Mahkamah Konstitusi sudah mencabut kewenangan Kejaksaan Agung melakukan bredel atau penarikan buku. Kini mekanisme bredel masih bisa dilakukan, hanya saja harus melalui proses pengadilan.

Kasus-kasus sengketa media (TV, radio dan cetak) harus melalui mediasi atau uji etik Dewan Pers sebelum polisi menerapkan pasal pidana. Media online punya tabiat khusus, dengan adanya UU ITE sengketa media online bisa dipidanakan lewat pasal-pasal karet. Dan kekaretan UU ITE ini punya korban yang menumpuk.

Kembali lagi, saya tidak suka dengan dua puluh dua situs takfiri dan corong ISIS, dan saya percaya hidup lebih tenang tanpa mereka. Tetap, penutupan situs-situs harus memakai prosedur hukum yang jelas. Macam apa?

Pertama, situs-situs yang mengajarkan kekerasan secara langsung bisa dijerat dengan mekanisme “hate speech”, preseden ini pernah terjadi pada siaran radio yang menggerakkan konflik Rwanda. Dalam kasus terorisme ada banyak pasal bisa dimainkan oleh negara, dus bukan berarti mekanisme sidang bisa dilewati.

Kedua, situs yang memberikan fakta palsu bisa disentil lewat Dewan Pers, jika terbukti bersalah Dewan Pers bisa menjatuhkan peringatan hingga sangsi. Ini macam kasus siaran “Empat Mata” si Tukul Arwana. Situs kategori ini umumnya adalah metamorfosa tabloid-tabloid Islam era 2000’an.

Dua hal diatas harus melalui uji hukum yang jelas dan transparant. Pihak yang terancam sangsi harus memiliki kesempatan untuk membela diri dengan pantas.

Sementara situs-situs yang jualan ideologi harus dipandang sebagai musuh ideologis. Cara menghadapi ya dengan tulisan lagi.
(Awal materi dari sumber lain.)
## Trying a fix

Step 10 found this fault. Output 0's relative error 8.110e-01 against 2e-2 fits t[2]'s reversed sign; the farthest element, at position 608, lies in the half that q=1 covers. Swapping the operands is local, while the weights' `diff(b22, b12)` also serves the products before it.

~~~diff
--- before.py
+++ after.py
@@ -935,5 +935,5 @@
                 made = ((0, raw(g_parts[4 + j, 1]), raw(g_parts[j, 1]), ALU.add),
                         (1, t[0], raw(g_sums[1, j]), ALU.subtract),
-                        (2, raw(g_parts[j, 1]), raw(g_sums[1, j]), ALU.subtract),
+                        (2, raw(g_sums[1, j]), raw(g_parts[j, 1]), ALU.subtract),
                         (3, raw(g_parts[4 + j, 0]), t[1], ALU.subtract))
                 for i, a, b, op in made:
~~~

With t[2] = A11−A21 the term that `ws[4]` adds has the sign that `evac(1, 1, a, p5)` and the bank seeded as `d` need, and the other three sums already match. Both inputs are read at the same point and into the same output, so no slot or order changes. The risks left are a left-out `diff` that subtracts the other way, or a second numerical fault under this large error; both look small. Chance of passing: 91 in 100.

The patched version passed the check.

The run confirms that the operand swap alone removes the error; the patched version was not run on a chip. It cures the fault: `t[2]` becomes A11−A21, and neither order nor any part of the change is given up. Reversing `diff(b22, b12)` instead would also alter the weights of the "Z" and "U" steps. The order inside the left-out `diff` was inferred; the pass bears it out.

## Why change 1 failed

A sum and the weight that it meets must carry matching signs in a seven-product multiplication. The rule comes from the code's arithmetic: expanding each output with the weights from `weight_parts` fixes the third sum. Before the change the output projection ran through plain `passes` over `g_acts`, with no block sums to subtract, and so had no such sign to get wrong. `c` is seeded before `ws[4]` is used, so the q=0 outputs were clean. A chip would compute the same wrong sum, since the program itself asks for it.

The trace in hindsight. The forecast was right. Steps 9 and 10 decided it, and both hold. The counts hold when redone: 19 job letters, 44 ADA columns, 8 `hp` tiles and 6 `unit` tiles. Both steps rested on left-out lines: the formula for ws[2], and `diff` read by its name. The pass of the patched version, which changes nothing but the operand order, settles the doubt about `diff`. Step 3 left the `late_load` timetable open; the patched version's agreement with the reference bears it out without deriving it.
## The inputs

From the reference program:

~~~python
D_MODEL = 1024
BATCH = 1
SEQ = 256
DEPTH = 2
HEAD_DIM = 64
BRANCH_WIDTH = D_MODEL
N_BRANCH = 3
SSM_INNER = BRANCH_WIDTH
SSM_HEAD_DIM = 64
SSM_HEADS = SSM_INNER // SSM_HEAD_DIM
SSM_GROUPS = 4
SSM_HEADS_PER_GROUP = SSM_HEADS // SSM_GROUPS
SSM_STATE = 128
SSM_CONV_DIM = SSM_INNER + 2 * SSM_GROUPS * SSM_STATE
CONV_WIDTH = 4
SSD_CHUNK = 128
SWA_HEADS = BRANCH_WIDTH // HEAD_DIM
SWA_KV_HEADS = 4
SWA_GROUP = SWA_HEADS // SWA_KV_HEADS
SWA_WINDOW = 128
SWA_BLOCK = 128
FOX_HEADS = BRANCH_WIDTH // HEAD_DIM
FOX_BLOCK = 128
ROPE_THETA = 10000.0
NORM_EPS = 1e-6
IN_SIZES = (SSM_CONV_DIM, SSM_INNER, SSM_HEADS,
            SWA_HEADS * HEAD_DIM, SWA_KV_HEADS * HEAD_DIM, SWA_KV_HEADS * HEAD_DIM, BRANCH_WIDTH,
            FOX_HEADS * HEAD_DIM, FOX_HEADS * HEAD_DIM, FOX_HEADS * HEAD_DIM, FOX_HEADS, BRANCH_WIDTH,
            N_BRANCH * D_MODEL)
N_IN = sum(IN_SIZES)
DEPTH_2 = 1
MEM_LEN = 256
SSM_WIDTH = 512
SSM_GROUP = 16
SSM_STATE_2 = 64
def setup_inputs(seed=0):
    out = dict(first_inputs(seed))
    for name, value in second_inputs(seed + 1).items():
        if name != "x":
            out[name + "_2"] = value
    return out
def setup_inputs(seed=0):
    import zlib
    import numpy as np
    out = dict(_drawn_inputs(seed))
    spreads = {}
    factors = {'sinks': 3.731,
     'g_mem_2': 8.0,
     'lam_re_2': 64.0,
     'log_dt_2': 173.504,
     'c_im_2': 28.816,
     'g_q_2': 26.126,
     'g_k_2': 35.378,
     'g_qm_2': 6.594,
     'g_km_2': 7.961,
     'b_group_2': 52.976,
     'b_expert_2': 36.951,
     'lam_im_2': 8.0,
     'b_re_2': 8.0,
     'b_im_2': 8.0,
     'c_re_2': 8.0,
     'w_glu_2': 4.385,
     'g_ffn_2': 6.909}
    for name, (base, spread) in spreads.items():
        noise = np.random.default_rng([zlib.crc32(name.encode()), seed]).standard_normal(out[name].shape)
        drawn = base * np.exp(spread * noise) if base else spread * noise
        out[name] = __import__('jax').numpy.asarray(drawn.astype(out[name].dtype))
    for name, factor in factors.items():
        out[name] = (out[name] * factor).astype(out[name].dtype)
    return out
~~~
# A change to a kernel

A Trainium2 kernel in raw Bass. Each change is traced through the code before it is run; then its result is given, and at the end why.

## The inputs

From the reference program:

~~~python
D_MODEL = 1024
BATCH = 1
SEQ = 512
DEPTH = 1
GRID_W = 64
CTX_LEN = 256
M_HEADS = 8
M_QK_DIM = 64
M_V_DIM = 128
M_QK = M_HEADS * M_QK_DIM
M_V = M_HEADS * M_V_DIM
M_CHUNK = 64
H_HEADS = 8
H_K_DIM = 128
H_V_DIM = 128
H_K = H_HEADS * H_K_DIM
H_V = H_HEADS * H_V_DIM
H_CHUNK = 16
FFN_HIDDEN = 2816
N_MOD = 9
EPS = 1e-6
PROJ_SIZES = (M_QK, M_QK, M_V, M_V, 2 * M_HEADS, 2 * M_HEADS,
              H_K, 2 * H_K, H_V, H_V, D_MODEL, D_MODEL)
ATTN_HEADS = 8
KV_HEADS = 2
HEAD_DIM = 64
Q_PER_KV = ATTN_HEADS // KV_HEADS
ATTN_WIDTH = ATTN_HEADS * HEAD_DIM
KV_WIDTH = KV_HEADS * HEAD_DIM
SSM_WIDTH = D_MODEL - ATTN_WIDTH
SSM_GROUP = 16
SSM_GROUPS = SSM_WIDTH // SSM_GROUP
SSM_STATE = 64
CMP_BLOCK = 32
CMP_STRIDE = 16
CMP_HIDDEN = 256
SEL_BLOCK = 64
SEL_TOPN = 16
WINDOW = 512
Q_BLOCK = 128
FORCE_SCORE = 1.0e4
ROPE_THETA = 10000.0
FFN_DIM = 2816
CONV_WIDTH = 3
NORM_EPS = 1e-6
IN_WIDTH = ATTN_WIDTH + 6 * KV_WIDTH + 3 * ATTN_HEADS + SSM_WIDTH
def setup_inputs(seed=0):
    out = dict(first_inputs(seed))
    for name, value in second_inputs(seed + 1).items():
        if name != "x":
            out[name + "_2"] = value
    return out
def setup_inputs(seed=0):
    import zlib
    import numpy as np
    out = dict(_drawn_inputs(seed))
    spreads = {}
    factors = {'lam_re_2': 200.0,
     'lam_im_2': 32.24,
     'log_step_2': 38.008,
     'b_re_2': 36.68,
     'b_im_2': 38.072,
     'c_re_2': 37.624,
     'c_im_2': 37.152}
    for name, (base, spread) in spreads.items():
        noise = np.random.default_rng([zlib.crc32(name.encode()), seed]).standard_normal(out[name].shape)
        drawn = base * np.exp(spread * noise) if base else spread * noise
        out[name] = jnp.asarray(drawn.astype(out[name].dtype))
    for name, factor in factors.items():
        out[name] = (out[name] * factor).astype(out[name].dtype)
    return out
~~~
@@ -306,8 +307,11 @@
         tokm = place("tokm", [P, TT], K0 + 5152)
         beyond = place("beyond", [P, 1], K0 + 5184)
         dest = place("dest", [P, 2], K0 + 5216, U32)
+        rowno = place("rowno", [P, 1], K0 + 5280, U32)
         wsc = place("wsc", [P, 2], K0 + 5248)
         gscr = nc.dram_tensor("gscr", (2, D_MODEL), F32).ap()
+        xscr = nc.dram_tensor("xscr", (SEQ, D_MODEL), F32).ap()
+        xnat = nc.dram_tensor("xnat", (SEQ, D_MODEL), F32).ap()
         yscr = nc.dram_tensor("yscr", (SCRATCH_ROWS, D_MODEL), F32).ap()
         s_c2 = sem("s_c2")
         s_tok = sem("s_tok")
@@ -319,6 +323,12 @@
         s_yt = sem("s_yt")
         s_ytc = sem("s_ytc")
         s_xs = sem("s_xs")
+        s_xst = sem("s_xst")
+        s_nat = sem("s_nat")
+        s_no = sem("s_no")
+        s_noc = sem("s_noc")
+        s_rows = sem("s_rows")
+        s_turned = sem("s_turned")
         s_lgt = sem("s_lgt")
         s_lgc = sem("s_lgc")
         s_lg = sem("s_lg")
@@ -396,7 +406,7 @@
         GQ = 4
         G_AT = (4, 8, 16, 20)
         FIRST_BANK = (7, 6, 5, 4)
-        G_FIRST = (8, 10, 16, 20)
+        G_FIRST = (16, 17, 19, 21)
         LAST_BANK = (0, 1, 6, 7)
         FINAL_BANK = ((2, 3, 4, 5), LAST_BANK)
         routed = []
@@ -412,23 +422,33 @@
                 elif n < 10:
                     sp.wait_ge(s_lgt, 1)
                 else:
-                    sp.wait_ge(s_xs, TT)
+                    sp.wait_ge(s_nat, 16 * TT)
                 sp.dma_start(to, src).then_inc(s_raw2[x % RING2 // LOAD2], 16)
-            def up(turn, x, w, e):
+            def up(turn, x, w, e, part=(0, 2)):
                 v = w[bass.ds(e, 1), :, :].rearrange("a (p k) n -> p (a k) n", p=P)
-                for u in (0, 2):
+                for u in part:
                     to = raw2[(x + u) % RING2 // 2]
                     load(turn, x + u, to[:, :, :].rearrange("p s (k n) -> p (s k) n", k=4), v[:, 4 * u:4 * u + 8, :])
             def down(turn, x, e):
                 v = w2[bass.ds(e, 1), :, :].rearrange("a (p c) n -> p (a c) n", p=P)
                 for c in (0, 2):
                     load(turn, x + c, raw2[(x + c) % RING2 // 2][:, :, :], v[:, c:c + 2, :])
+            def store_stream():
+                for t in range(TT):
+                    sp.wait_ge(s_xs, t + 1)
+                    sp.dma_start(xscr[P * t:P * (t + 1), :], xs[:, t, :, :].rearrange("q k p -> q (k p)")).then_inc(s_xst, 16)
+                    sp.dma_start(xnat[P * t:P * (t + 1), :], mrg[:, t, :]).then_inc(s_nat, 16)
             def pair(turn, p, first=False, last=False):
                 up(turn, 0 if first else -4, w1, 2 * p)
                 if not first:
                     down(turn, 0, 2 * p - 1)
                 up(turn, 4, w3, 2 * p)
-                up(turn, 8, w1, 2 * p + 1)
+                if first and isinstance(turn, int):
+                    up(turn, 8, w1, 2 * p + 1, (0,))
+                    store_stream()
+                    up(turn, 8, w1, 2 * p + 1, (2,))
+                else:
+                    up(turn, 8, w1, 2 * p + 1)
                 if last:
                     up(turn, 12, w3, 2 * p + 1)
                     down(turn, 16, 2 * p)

Biarkan masyarakat yang memilih ide-ide mana yang layak tumbuh berkembang di Indonesia.

Dan mengapa situs berbahaya diatas tidak bisa disensor begitu saja? Begini, manusia menurut ajaran Islam punya derajat lebih tinggi dari Malaikat. Bukan karena manusia lebih “baik” dari malaikat, tetapi karena manusia punya akal. Kemerdekaan manusia untuk memilik “baik” dan “buruk” inilah yang menjadikan ia istimewa. Memaksa manusia menjadi malaikat dengan serta-merta sejatinya merendahkan martabat manusia.

Selain itu sensor itu enggak efektif bung, ada banyak cara media ini akan kembali dengan cepat. Alih-alih membasmi peradaran media takfiri, negara bisa jadi malah memberi promosi gratis buat mereka.